Clark-Heard was a standout basketball player at Louisville Atherton High School, earning Kentucky High School State Player of the Year in 1986. She also was a part of four NCAA tournament teams at Western Kentucky University and played professionally for the Kentucky Marauders of the Women’s Basketball Association.
But Clark-Heard hadn't coached much at the college ranks. She was the head junior varsity girls' coach for a season at Louisville DuPont Manual High School and worked for several years within Kentucky's recreational scene.
"I think she coached at the YMCA or something like that," Pirtle told The Enquirer.
But Pirtle and Clark-Heard had a mutual connection: Paul Sanderford.
Sanderford coached Clark-Heard at Western Kentucky, and she later joined Sanderford's staff at Nebraska as an assistant for a stint before he resigned due to health reasons.
"Michelle had sent her resume in because we had an opening," Pirtle said. "So I called Paul, and I trust Paul, and told him the kind of person with whom I'd like to work, and he just raved about her. Even though she was young, in the sense of coaching, he just said, 'She would work great with you.' So I brought her in and interviewed her, and we just clicked."
With Clark-Heard now on her staff for the 2002-03 season, Pirtle saw three of her players earn a first-team All-Conference USA selection: K.B. Sharp, Valerie King and Debbie Merrill. Sharp was the first Cincinnati player ever to play in the WNBA.
"It was just amazing to be a part of that," Clark-Heard said. "(Pirtle's) one of the best teachers I've ever been around. She just knew the game. She taught me so much."
Clark-Heard left Cincinnati to become the head coach at Kentucky State in 2005. After two years, she moved on to her alma mater, Western Kentucky.

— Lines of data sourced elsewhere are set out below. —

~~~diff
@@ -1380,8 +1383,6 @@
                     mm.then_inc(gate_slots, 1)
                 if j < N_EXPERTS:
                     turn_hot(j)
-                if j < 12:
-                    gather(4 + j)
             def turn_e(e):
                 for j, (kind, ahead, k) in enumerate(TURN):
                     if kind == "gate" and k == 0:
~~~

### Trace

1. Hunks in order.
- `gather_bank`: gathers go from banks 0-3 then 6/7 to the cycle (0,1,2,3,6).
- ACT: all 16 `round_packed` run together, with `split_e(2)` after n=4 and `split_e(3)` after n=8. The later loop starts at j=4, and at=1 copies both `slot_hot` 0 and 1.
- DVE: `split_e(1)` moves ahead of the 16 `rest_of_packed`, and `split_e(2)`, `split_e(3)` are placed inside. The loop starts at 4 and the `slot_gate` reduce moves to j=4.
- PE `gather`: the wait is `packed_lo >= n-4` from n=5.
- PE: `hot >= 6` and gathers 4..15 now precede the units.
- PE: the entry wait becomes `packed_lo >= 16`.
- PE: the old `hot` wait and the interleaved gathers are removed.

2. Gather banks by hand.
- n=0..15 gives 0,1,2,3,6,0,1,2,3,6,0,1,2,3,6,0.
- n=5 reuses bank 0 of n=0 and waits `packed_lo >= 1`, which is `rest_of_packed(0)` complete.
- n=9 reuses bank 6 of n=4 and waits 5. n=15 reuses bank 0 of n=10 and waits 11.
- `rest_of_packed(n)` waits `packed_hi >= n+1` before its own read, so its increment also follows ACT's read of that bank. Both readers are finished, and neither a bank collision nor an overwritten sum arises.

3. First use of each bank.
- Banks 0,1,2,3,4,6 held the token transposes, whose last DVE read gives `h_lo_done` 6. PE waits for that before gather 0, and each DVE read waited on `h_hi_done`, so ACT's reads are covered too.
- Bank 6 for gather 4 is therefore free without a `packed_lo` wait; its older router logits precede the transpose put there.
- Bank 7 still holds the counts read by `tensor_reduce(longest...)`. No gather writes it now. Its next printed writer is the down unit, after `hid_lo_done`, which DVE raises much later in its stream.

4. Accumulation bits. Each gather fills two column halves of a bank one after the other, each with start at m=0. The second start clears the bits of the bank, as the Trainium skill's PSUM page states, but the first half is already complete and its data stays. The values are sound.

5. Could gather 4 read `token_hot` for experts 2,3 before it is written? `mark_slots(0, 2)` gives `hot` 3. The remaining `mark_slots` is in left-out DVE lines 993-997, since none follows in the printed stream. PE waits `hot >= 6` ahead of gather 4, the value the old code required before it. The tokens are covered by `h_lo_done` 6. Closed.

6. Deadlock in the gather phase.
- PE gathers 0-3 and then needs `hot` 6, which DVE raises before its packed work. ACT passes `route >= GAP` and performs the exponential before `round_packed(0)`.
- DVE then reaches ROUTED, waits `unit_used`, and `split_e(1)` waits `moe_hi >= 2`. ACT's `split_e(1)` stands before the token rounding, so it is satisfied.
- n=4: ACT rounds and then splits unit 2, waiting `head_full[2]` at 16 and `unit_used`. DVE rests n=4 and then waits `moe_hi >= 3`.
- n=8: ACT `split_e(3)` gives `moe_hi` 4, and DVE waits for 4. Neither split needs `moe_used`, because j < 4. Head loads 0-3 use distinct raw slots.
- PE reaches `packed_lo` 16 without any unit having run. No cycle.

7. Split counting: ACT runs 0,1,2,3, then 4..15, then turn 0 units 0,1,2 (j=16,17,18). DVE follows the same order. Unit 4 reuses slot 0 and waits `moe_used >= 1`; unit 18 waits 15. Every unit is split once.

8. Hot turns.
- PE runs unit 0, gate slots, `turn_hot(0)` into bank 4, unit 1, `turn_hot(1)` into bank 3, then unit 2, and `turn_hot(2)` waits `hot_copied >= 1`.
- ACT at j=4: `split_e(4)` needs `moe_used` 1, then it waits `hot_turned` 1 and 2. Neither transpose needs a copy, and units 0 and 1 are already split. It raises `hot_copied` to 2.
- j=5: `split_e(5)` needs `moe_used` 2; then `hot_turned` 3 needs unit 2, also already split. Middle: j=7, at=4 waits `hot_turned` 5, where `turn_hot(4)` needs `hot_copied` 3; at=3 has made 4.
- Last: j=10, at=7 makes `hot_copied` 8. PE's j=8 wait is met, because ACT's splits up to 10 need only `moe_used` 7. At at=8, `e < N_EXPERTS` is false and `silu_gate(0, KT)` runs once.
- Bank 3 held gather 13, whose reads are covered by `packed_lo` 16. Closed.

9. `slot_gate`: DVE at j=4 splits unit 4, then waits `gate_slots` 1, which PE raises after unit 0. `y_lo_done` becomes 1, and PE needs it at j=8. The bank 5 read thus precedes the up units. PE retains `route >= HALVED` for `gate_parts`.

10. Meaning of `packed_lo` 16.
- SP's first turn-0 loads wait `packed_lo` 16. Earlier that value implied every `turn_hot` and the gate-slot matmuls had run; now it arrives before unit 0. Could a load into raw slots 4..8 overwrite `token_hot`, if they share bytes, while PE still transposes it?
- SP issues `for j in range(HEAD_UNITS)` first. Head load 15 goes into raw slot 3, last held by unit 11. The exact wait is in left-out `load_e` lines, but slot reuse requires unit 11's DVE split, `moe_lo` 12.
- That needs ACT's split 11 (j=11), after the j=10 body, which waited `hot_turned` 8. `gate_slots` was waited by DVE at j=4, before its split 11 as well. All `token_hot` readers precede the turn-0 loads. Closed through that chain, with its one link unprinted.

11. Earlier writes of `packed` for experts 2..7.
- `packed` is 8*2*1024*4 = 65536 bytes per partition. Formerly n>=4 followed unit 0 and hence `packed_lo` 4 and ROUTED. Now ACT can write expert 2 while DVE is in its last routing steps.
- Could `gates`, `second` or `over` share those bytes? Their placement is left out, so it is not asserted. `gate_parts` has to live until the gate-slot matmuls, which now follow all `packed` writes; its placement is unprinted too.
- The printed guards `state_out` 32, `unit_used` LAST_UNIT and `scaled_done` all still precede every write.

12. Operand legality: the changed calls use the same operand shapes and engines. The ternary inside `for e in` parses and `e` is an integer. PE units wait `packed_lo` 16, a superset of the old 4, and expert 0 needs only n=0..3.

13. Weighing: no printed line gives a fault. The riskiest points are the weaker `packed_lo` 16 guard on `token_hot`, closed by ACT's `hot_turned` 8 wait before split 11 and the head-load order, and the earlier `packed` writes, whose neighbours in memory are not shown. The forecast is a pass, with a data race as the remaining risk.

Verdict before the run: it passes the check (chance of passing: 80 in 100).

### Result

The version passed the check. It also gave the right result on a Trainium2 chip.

In six seasons at WKU, Clark-Heard reached four NCAA tournaments, won four conference tournament championships and two regular-season conference titles while posting 154 wins. She became the second-fastest Western Kentucky women's coach to reach 100 victories.
Clark-Heard took over a WKU program that had a 9-21 record in 2011-12 and led the team to a 22-11 mark in her first season (2012-13). The 13-win improvement was the largest in the history of the Sun Belt Conference.
In March 2018, Clark-Heard decided to leave her alma mater and return to Cincinnati to become the program's newest head coach.
She received a congratulatory text from Pirtle.
"A lot of people wondered, 'Why Cincinnati?' Well, Cincinnati was like a second home to me because I felt like Laurie Pirtle had taken me in like one of her own when I was here," Clark-Heard said. "And when you start out fresh in your career, you remember those people that gave you that opportunity and that chance."
Pirtle retired in 2007 as the winningest coach in UC women's basketball history. Pirtle won more than 300 games and had four NCAA tournament appearances in 21 seasons at Cincinnati.
Pirtle has stopped by Clark-Heard's practices to talk with her players and has even made it to a few of her former assistant's games at Fifth Third Arena.
"I saw a little bit of me, to some level, in her while she was coaching," Pirtle said. "I told her that. She felt OK with me saying that."
Pirtle, who also was a three-year starter at Ohio State, was inducted into the Ohio Basketball Hall of Fame in 2012. But perhaps her greatest accomplishment was changing the perception and trajectory of women's basketball at Cincinnati.
"Without Laurie Pirtle, I'm not sitting here as the head coach because I would have never thought to think that Cincinnati women's basketball could be where it's going now and where it's going to be in the future," Clark-Heard said. "But she showed me that. All those years we were winning, we were top-25. We were winning big in Conference USA. She showed me that it could be done here."